I remember this post from last year, and how it stirred my memories of my friends lost to this terrible scourge. I think I told you then that I had made a panel to honor a friend of mine that died in 1986, one of the earlier victims. He got sick on a trip to WA from his home in NJ and was given a blood transfusion of tainted blood. It was such a traumatic time for his family and his children.

Here from Michele today.

Saturday, December 2, 2006 at 2:09:00 PM PST 

had this to say:

Wow. Just wow.

I lost my best friend from childhood to the first wave of AIDS, also in 1983. I have always wanted to make a quilt section for him, but I'm sewing-challenged.

I am so sad that you lost so many people. I did lose a few more friends and acquaintences after Andrew, but the loss of him was the most devestating, by far. I miss him terribly, to this day.

He was 30 years old.

Saturday, December 2, 2006 at 3:00:00 PM PST 

had this to say:

Naomi, thanks for the visit. Re your question: a chicken biscuit from Bojangles Restaurant is a deep fried, boneless chicken breast, in a freshly baked southern biscuit. It is indeed heavenly - and I eat them all too often, along with a huge cup of their sweeter than sweet iced tea! (I have to quit both of them!!)

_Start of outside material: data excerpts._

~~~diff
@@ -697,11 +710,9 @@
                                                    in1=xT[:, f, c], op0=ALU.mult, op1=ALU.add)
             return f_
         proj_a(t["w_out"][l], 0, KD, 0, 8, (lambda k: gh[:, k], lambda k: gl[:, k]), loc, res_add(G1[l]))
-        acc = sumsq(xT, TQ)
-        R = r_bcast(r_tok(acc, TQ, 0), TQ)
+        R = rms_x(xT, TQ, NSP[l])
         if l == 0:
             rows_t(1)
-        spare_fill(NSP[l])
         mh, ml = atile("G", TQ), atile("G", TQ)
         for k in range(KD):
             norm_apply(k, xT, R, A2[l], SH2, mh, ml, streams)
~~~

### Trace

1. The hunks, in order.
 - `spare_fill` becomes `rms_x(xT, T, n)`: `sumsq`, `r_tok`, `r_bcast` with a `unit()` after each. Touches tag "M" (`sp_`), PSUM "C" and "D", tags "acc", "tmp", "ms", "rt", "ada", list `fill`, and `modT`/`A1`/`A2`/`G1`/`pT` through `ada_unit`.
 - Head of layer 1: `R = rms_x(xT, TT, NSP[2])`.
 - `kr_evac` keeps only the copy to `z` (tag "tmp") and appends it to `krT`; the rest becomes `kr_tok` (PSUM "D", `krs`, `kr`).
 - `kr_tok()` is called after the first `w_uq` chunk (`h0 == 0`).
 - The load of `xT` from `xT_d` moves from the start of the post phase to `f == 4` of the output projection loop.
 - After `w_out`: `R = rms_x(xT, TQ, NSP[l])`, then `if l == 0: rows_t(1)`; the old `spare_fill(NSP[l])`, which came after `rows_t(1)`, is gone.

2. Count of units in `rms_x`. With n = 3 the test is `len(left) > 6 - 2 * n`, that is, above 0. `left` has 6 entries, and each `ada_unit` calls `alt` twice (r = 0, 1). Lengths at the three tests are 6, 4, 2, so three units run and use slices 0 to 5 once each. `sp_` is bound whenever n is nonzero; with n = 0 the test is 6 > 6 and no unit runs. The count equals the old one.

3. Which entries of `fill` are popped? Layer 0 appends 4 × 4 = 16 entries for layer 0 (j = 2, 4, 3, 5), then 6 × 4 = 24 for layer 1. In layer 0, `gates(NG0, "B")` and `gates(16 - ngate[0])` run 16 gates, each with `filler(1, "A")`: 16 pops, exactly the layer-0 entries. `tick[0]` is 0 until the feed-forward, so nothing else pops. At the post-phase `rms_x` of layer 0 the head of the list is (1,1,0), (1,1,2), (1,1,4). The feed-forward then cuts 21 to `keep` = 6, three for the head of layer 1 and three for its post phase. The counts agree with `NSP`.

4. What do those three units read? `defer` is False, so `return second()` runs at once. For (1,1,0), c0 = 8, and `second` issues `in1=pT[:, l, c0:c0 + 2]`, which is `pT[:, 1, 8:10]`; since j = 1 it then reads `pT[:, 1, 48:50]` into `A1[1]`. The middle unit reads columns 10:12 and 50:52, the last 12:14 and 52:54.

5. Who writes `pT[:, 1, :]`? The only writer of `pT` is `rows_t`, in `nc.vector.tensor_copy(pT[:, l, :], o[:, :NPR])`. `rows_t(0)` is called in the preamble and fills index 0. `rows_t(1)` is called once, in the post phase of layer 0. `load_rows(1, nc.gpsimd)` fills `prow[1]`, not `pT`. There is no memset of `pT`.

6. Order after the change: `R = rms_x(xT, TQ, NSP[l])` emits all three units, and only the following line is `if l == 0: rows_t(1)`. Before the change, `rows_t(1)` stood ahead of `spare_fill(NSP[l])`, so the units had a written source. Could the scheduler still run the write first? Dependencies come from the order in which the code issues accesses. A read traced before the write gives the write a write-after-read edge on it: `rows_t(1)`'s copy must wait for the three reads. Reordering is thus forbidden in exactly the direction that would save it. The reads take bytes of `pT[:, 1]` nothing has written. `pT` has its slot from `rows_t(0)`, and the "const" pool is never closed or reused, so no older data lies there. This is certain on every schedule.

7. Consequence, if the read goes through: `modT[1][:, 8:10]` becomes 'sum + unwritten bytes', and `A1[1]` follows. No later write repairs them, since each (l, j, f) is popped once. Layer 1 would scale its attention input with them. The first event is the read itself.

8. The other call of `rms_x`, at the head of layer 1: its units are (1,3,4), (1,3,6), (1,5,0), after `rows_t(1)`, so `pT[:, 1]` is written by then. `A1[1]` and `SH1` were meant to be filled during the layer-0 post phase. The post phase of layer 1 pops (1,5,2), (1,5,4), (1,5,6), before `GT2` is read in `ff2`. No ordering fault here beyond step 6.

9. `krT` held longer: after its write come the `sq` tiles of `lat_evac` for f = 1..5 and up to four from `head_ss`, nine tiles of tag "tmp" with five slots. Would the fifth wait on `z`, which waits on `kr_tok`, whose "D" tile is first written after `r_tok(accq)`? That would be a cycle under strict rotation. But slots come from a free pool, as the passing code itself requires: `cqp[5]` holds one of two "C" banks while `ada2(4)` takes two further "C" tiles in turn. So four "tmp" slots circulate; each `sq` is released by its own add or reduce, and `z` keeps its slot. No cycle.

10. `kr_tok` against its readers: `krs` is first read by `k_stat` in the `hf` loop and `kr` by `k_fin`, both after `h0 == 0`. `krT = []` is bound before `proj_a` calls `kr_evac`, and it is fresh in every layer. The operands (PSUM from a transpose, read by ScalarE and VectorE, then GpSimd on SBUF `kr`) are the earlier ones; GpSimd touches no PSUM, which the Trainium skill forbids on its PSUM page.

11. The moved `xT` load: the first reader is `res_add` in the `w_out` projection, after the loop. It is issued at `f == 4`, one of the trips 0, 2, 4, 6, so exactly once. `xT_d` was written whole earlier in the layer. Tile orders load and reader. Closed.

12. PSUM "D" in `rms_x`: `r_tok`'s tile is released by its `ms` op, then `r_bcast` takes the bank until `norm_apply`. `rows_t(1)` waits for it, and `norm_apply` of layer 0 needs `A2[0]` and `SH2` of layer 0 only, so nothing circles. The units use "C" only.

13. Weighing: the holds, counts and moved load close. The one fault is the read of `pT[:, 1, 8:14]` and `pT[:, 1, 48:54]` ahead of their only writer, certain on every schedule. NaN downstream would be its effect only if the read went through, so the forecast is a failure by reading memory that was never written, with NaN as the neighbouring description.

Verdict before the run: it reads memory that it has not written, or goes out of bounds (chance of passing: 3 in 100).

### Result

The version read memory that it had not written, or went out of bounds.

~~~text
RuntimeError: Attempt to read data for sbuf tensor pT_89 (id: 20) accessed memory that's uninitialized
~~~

Saturday, December 2, 2006 at 8:51:00 PM PST 

had this to say:

I have only seen a small portion of the quilt and it moved me to tears.

Coming from the fashion industry, I too, have lost many friends. Aids seems to take away the brightest talent. Thank you so much for bringing World Aids Day to everyone's attention. We can not stop until there's a cure.

Saturday, December 2, 2006 at 8:52:00 PM PST 

had this to say:

I remember that post.
And we need to remember these people and thank God some now are living longer and healthier with the new treatments.

I wonder how I or my friends escaped this disease, only to see two of my friends kids die of it. Really sad.

Saturday, December 2, 2006 at 9:07:00 PM PST 

had this to say:

What a lovely post Naomi ... a real tribute to your firends and loved ones! I was just saying over @ cq's ...

I remember once, a while ago, probably 13/14 years, standing in the middle of a shopping centre on World Aids Day collecting money / handing out red ribbons. People walked past and ignored me, muttering under their breath. Someone told me I was disgusting to be collecting money for those awful people!

Thank God attitudes have changed since then! *always wearing my red ribbon with pride*

Saturday, December 2, 2006 at 10:52:00 PM PST 

Anonymous Jenn
had this to say:

This is a lovely post. Is the Quilt still touring? I also did a tribute in my blog. I recently got a book for my classroom called A Name on the Quilt by Jeannine Atkins. It is disturbing to read that AIDS is again on the rise and I feel that awareness sometimes takes a back seat to more "popular" illnesses such as Breast Cancer.

Sunday, December 3, 2006 at 7:24:00 AM PST 

had this to say:

A wonderful reminder and tribute, Naomi. I'm so glad there are people like you around to help carry the torch and be a voice.

Monday, December 4, 2006 at 9:09:00 AM PST 

had this to say:

My brother I found after 20 yrs revealed to me that he was HIV positive, but now after years of drug treatment, the virus is non-existent in his body. He still takes a maintenance level of drugs just in case. I read somewhere that there are a number of people of Swedish descent who have eliminated the virus from their bodies somehow and their DNA is being studied. My brother and I are of Swedish descent but he didn't say he was in any research group. I think the DNA thing is connected to that research on people who survived the plague generations ago and passed on a certain gene to their descendants as well. It doesn't give them total immunity, just a stronger immunity to certain types of diseases.

Tuesday, December 5, 2006 at 8:53:00 AM PST 

had this to say:

What a poignant tribute to people you loved and cared for. Such a devastating disease. We need a cure now. I'd lost many patients to this disease and it seems so unnecessary.
The quilt was amazing! I'd never seen that before and it sure puts everything in perspective. Thanks for sharing this, Naomi.

Wednesday, December 6, 2006 at 6:45:00 AM PST 

had this to say:

what a beautiful though heartbreaking tribute and post.